Loading and dumping¶

Function	Purpose
`load(stream, *, schema=None)`	Load the first document from a file-like object
`loads(text, *, schema=None)`	Load the first document from a string or UTF-8 bytes
`load_all(stream, *, schema=None)`	Load every document from a multi-doc stream
`loads_all(text, *, schema=None)`	Load every document from a multi-doc string or UTF-8 bytes
`iter_load_all(stream, *, schema=None)`	Iterator over documents in a stream
`iter_loads_all(text, *, schema=None)`	Iterator over documents in a string or UTF-8 bytes
`dump(doc, stream, *, schema=None, indent=2)`	Emit a single document to a file-like object
`dumps(doc, *, schema=None, indent=2)`	Emit a single document to a string
`dump_all(docs, stream, *, schema=None, indent=2)`	Emit multiple documents to a stream
`dumps_all(docs, *, schema=None, indent=2)`	Emit multiple documents to a string

load / loads return a YamlMapping, YamlSequence, or YamlScalar (for a top-level scalar document), or None for empty input. Nested container nodes are YamlMapping or YamlSequence; scalar leaves inside mappings and sequences are returned as native Python primitives (int, float, bool, str, bytes, datetime.datetime, datetime.date, or None).

dump / dumps accept YamlMapping, YamlSequence, and YamlScalar objects (preserving comments, styles, and tags), but also plain Python types: dict, list, tuple, set, frozenset, bytes, bytearray, scalar primitives, and any collections.abc.Mapping or iterable. Plain types are auto-converted with default formatting.

iter_load_all / iter_loads_all return a YamlIter object that drives the parser on demand and yields documents one at a time — never accumulating all documents in memory:

import io
import yarutsk

stream = io.StringIO("---\na: 1\n---\nb: 2\n---\nc: 3\n")
for doc in yarutsk.iter_load_all(stream):
    print(doc)   # {'a': 1}, then {'b': 2}, then {'c': 3}

load / load_all also stream from IO in 8 KB chunks rather than reading the entire input first, but they still build and return the full document tree.
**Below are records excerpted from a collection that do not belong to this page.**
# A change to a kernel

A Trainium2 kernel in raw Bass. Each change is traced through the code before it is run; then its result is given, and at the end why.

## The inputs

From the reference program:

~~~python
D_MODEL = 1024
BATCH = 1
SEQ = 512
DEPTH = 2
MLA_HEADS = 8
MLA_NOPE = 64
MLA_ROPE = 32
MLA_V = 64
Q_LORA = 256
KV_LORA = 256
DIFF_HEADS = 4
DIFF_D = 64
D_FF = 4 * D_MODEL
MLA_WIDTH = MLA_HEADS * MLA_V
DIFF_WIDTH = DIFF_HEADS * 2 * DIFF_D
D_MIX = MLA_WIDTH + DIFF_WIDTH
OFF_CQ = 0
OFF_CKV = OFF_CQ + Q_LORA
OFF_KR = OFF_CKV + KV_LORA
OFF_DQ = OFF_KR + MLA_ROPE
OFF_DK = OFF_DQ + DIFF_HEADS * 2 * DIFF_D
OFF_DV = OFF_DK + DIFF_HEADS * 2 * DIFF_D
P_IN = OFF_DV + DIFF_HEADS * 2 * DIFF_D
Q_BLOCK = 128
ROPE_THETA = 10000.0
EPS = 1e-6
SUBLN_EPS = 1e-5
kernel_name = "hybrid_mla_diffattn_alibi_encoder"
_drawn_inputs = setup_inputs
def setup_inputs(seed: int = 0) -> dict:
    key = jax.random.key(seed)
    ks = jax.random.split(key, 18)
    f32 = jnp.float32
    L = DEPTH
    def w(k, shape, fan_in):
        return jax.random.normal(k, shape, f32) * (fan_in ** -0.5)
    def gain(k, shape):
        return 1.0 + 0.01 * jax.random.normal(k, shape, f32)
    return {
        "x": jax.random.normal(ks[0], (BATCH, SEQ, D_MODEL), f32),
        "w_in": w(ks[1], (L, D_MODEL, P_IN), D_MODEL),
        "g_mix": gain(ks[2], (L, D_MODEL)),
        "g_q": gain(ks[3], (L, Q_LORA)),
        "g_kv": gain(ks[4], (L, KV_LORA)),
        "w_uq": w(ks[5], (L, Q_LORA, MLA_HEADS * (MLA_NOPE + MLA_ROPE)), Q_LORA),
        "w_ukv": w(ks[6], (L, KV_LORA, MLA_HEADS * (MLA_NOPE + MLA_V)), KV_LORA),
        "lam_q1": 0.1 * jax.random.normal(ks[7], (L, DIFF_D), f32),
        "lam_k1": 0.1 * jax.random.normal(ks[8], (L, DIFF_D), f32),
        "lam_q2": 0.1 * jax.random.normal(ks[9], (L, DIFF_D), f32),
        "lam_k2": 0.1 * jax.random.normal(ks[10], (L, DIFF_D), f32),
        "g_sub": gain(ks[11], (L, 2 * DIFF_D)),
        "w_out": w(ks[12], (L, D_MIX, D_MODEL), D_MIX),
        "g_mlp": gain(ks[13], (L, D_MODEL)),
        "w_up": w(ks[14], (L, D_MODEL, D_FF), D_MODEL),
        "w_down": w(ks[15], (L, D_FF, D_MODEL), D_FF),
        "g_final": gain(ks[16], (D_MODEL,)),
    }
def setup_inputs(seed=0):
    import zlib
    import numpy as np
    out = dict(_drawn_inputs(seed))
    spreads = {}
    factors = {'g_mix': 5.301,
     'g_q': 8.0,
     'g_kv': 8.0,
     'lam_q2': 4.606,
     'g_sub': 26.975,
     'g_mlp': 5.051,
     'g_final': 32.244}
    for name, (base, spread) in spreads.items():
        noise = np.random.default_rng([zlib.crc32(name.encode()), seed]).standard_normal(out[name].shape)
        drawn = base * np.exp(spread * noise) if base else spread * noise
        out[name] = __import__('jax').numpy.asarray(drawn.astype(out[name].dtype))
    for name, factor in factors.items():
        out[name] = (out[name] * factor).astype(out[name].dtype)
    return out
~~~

loads / loads_all / iter_loads_all accept either str or UTF-8 bytes/bytearray — useful for feeding raw process output directly:

out = subprocess.run([...], capture_output=True, check=True).stdout
doc = yarutsk.loads(out)

Non-UTF-8 bytes raise UnicodeDecodeError; any other type raises TypeError.

Type conversions¶

Implicit coercion¶

Plain YAML values (no tag) are converted to Python types automatically:

Value pattern	Python type	Examples
Decimal integer	`int`	`42`, `-7`
Hex / octal integer	`int`	`0xFF` → `255`, `0o17` → `15`
Float	`float`	`3.14`, `1.5e2`, `.inf`, `-.inf`, `.nan`
`true` / `false` (any case)	`bool`	`True`, `FALSE`
`yes` / `no` / `on` / `off` (any case)	`bool`	YAML 1.1 booleans
`null`, `Null`, `NULL`, `~`, empty value	`None`	—
Anything else	`str`	`hello`, `"quoted"`

Non-canonical forms are reproduced as written on dump — yes stays yes, 0xFF stays 0xFF, ~ stays ~.

Explicit tags¶

A !!tag overrides implicit coercion and controls which Python type is returned:

Tag	Python type	Notes
`!!str`	`str`	Forces string even if the value looks like an int, bool, or null
`!!int`	`int`	Parses decimal, hex (`0xFF`), and octal (`0o17`)
`!!float`	`float`	Promotes integer literals (`!!float 1` → `1.0`)
`!!bool`	`bool`	—
`!!null`	`None`	Forces null regardless of content (`!!null ""` → `None`)
`!!binary`	`bytes`	Base64-decoded on load; base64-encoded on dump
`!!timestamp`	`datetime.datetime` or `datetime.date`	Date-only values return `date`; datetime values return `datetime`

import datetime, yarutsk

# !!binary
doc = yarutsk.loads("data: !!binary aGVsbG8=\n")
doc["data"]                            # b'hello'

# !!timestamp
doc = yarutsk.loads("ts: !!timestamp 2024-01-15T10:30:00\n")
doc["ts"]                              # datetime.datetime(2024, 1, 15, 10, 30)

# !!float promotes integers
doc = yarutsk.loads("x: !!float 1\n")
doc["x"]                               # 1.0  (float, not int)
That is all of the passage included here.